Classes & Events  

Restoration and Preservation

Date: 
March, 8 2010 7:00pm - 8:00pm
Date: 
March, 13 2010 9:00am - 3:00pm
Location Address (City, State, Zip): 
Arastradero Preserve, Palo Alto CA
Contact: 
Judy Cronin
(650)938-2300 x12

Exploring a Sense of Place Year-long Course
This is part of a 12 month course and each monthly exploration is complete by itself and has its own theme. March's theme is Restoration and Preservation. Join us for our Monday enrichment evening on March 8th, and a Saturday exploration at Arastradero Preserve in Palo Alto.

Enrichment Evening: Monday, March 8, 7 to 9 PM at Conexions
We will have two speakers this evening. Paul Heiple will talk about “The Impacts of Land Use on the Arastradero Preserve and the Benefits of Good Land Use from the Beginning”. Franklin Olmsted will give us a brief account of volunteer restoration efforts by Friends of Foothills Park and California Native Plant Society at Foothills Park from 1996 to 2009. 

Exploration Day: Saturday, March 13, 2010, 9:00 AM to 3:00 PM
Arastradero Preserve is a beautiful mixture of rolling savanna grassland and broad leaf evergreen forest. It varies in elevation from 275 feet in the northeast to 775 feet in the southwest. Wildlife abounds on the preserve and it is not uncommon to see deer, bobcats, coyotes, and many varieties of birds. 

In the morning we will be joined by Franklin as we go for a walk though the Preserve. We should see serpentine soil, the Arastradero Lake, riparian areas, oak woodland and grasslands. We will see many native and non-native plants. 

We will stop an enjoy lunch where the Acorn and Meadowlark Trails meet.   It is a vista point that on clear days offers lovely views. 

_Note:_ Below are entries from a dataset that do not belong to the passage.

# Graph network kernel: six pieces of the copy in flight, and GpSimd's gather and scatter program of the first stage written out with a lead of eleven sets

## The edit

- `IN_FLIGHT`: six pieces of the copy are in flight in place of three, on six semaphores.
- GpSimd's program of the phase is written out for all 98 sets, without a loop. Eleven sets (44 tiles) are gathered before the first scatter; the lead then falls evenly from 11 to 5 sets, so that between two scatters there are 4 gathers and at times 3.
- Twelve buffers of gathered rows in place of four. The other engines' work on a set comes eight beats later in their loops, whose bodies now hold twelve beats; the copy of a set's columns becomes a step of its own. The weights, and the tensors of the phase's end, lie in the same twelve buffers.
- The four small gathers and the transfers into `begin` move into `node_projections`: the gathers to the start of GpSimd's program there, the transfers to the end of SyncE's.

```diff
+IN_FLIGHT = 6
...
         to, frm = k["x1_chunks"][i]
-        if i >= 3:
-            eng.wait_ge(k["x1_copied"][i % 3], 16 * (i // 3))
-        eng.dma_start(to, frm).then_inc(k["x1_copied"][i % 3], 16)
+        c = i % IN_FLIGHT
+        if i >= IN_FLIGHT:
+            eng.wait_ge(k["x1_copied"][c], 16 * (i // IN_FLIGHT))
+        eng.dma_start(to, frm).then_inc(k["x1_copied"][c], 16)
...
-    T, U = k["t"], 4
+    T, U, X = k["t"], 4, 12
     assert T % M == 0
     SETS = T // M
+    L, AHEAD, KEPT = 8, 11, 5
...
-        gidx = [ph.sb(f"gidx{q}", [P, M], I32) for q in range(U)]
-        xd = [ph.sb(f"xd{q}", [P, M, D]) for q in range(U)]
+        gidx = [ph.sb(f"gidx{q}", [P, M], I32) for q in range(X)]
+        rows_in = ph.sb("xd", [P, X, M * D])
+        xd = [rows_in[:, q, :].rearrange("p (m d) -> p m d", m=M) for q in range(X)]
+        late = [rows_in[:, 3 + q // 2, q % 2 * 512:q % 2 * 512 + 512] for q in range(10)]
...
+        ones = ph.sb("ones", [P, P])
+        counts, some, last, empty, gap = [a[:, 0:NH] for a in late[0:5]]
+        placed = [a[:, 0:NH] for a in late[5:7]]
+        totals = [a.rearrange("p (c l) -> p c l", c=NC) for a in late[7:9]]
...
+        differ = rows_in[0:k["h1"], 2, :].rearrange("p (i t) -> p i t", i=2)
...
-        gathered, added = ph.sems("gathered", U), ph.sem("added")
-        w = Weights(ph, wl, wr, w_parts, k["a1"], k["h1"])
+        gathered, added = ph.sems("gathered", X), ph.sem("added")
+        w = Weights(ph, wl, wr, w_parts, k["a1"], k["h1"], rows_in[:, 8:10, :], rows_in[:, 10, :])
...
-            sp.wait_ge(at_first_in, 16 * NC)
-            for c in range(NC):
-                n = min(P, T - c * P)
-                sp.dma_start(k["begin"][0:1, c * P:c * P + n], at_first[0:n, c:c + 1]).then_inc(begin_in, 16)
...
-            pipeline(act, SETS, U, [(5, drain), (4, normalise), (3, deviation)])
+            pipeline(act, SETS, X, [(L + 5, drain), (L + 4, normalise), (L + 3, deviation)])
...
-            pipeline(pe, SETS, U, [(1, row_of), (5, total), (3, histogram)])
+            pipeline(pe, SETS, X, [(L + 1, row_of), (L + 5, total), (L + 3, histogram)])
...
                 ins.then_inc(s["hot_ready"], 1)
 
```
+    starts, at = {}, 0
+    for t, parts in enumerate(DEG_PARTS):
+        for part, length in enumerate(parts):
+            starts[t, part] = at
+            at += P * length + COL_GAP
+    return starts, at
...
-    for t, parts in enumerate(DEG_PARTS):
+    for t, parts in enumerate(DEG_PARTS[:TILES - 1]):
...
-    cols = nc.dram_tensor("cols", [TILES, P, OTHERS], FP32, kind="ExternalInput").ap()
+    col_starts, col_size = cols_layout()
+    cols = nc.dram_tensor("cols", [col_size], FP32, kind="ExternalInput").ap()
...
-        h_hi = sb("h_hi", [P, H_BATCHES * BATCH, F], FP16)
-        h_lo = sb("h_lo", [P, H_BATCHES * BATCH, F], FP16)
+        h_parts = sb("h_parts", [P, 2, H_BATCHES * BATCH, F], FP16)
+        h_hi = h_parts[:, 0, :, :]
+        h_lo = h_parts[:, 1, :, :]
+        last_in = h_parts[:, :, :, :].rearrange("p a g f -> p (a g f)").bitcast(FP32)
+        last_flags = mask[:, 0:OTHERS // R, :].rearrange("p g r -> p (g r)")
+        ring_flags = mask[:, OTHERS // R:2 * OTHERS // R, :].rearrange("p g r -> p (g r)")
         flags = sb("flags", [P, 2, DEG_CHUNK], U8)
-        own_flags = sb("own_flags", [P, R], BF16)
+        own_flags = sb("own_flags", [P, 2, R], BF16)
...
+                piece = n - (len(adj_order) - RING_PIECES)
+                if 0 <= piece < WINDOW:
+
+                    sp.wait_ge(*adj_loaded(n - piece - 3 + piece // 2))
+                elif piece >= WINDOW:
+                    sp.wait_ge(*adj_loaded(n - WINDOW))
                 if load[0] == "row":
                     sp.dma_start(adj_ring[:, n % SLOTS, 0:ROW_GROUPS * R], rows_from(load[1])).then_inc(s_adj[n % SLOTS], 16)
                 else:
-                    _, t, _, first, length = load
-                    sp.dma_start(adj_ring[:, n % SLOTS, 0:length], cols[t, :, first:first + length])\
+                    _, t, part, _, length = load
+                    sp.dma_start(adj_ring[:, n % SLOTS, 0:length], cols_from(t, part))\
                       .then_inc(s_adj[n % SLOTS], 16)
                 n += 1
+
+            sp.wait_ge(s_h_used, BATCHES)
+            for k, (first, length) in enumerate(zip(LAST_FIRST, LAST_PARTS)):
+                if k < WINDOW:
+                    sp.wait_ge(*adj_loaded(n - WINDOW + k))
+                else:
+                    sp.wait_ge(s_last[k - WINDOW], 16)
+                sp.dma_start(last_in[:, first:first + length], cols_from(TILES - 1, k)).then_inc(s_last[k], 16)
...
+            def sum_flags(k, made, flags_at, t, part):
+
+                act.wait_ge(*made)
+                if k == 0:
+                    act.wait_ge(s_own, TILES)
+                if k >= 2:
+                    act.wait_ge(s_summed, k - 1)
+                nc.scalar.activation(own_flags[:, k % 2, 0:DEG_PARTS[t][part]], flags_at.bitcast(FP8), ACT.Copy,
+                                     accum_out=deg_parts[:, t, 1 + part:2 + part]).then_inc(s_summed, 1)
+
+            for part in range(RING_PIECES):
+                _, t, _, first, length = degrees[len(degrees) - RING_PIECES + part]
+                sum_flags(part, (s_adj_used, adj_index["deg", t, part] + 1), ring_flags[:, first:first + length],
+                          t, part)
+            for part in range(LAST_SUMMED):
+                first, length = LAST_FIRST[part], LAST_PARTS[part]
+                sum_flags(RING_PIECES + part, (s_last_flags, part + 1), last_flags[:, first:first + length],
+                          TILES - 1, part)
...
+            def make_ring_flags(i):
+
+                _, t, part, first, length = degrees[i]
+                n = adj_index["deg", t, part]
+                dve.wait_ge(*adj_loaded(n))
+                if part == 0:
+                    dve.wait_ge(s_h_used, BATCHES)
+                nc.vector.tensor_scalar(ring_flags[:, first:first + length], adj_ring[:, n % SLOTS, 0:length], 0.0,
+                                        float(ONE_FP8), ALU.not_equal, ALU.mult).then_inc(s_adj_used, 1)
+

Then we will join Paul and see some of the restoration projects in the field.  We will finish up the day with a hands-on project to help in the restoration of Arastradero Preserve.

Cost
$50 Regular
$45 Conexions Member - Become a Member

About the Instructor/Speaker: 

Paul Heiple is the Botanist for Arastradero Preserve which is under the stewardship of Acterra. He currently lives in Portola Valley where he is the Chair of the Conservation Committee that is working with the San Francisquito Watershed Council, on creek restoration and removal of non-native invasive plants within the creek. Paul’s love for nature includes: rock formation, flora, fauna and insects. Even though Paul is a Geologist by training he has been interested in plants for as long as he can remember. Paul is well known within the Mid–Peninsula environmental community and we are honored to have him as a guest tonight.

Franklin Olmstead, along with his wife Jean, has been an active member of the Friends of Foothills Park since the early 1990s.  He has a strong interest in native plants and a vast knowledge of the flora at Foothills Park, which is self-taught. Before his retirement, he worked as a geologist with the USGS for over 40 years in many parts of the US.  Franklin received his undergraduate degree from Pomona College, and after serving in WWII, completed his PhD in Geology at Bryn Mawr.